Нардо вытаращил глаза, что случалось с ним крайне редко. Наконец-то он окончательно растерялся.
— Именно так. После всего, что я увидела в том море, куда ты взял меня с собой в плавание, мой капитан, я считаю, что это будет самое справедливое решение.
— Я не могу тебе этого позволить. Ты слишком себя скомпрометируешь.

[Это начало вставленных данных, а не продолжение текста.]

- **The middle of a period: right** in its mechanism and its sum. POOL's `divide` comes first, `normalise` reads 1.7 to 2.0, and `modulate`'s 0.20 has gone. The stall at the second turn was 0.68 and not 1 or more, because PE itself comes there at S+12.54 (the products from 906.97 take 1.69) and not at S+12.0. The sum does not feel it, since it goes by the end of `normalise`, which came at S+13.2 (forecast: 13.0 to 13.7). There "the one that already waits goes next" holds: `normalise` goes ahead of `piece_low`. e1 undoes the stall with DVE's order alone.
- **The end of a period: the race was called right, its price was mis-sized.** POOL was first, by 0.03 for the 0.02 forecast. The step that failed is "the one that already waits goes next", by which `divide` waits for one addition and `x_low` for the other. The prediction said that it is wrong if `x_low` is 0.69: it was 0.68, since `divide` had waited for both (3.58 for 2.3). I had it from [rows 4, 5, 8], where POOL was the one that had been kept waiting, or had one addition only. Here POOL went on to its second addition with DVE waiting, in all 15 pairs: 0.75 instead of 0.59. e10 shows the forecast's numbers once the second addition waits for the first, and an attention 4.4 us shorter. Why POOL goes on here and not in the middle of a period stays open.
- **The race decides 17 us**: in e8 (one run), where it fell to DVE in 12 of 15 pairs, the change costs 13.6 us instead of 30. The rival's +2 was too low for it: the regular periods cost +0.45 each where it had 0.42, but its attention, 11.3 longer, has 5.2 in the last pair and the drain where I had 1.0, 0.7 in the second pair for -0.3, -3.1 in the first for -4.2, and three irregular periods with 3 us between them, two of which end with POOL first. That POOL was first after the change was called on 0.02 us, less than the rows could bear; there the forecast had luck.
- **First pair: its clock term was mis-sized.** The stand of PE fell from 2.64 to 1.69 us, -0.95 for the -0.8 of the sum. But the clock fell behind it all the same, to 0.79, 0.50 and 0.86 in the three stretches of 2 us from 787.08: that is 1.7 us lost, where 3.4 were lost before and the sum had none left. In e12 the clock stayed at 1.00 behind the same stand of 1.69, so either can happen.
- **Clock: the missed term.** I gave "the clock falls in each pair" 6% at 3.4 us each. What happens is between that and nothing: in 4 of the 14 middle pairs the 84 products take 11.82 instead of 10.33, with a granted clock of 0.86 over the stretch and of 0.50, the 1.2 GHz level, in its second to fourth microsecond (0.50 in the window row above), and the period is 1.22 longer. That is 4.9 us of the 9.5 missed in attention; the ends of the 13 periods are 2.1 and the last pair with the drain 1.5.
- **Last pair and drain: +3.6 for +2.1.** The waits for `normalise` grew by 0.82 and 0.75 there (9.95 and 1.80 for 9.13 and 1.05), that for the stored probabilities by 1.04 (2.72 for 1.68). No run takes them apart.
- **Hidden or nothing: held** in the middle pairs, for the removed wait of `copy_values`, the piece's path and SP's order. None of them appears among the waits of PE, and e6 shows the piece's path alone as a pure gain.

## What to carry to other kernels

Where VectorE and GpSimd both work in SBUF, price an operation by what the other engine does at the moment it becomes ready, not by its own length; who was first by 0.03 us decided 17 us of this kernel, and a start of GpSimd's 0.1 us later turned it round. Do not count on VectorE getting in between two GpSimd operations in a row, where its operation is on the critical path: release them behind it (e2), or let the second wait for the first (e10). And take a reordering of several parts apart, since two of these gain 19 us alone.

— Нет, Нардо, на этот раз ты меня не понял. Попробуй меня внимательно выслушать и понять. После совершения преступления ты видел во мне врага номер один, и так оно и было, поэтому ты выдумал историю с преследованиями Роберто и его тоже убрал с дороги. А потом все изменилось, я уже говорила. Я стала твоей сообщницей, по своей воле, сначала не понимая почему. Ты подталкивал меня к своей виновности, может, отчасти бессознательно, потому что считал справедливым понести наказание за то, что совершил, при условии, что кто-то окажется способен тебя разоблачить. Таково тончайшее свойство твоей психики, которое долго от меня ускользало. Ты соединился с противником, изучил его, как только ты один умеешь, а потом снабдил его всем необходимым, чтобы тебя разоблачить. Ты раскрыл свой мир, полностью, без всяких фильтров, чтобы противник в процессе постижения смог оценить все, до самого дна. Смог понять, кто ты, что ты делаешь, как ты это делаешь и зачем. Смог бы оценить твою мужскую сущность, неустойчивую и шаткую, способную совершать ошибки, жертву зеленого поля, как и все голые обезьяны. Все это в зале суда не будет иметь никакого смысла, никакого веса. И ты никогда не стал бы доверять общественным институтам, потому что знаешь всю систему до самого дна, со всеми ее сбоями и абсурдностью. Тогда ты доверился мне, женщине из этой системы, но прежде всего — женщине, и баста. Ты доверил мне суд над тем, что совершил. Мне было очень трудно, но я, долго и тщательно все обдумывая, хотя и не могу отпустить тебе этот грех, но объявляю судебное помилование. Я полагаю превалирующим то дело, что ты делаешь, жизни, которые ты спас или избавил от тягот, часто без всякой награды, получая ранения и рискуя своей жизнью. Ты занимаешься этим в одиночку, каждый благословенный день твоей жизни, без отдыха, без остановки, не щадя себя. И занимаешься уже много лет, на высочайшем уровне, и кто знает, сколько жизней ты еще спасешь… Я не могу остановить это, не имею права.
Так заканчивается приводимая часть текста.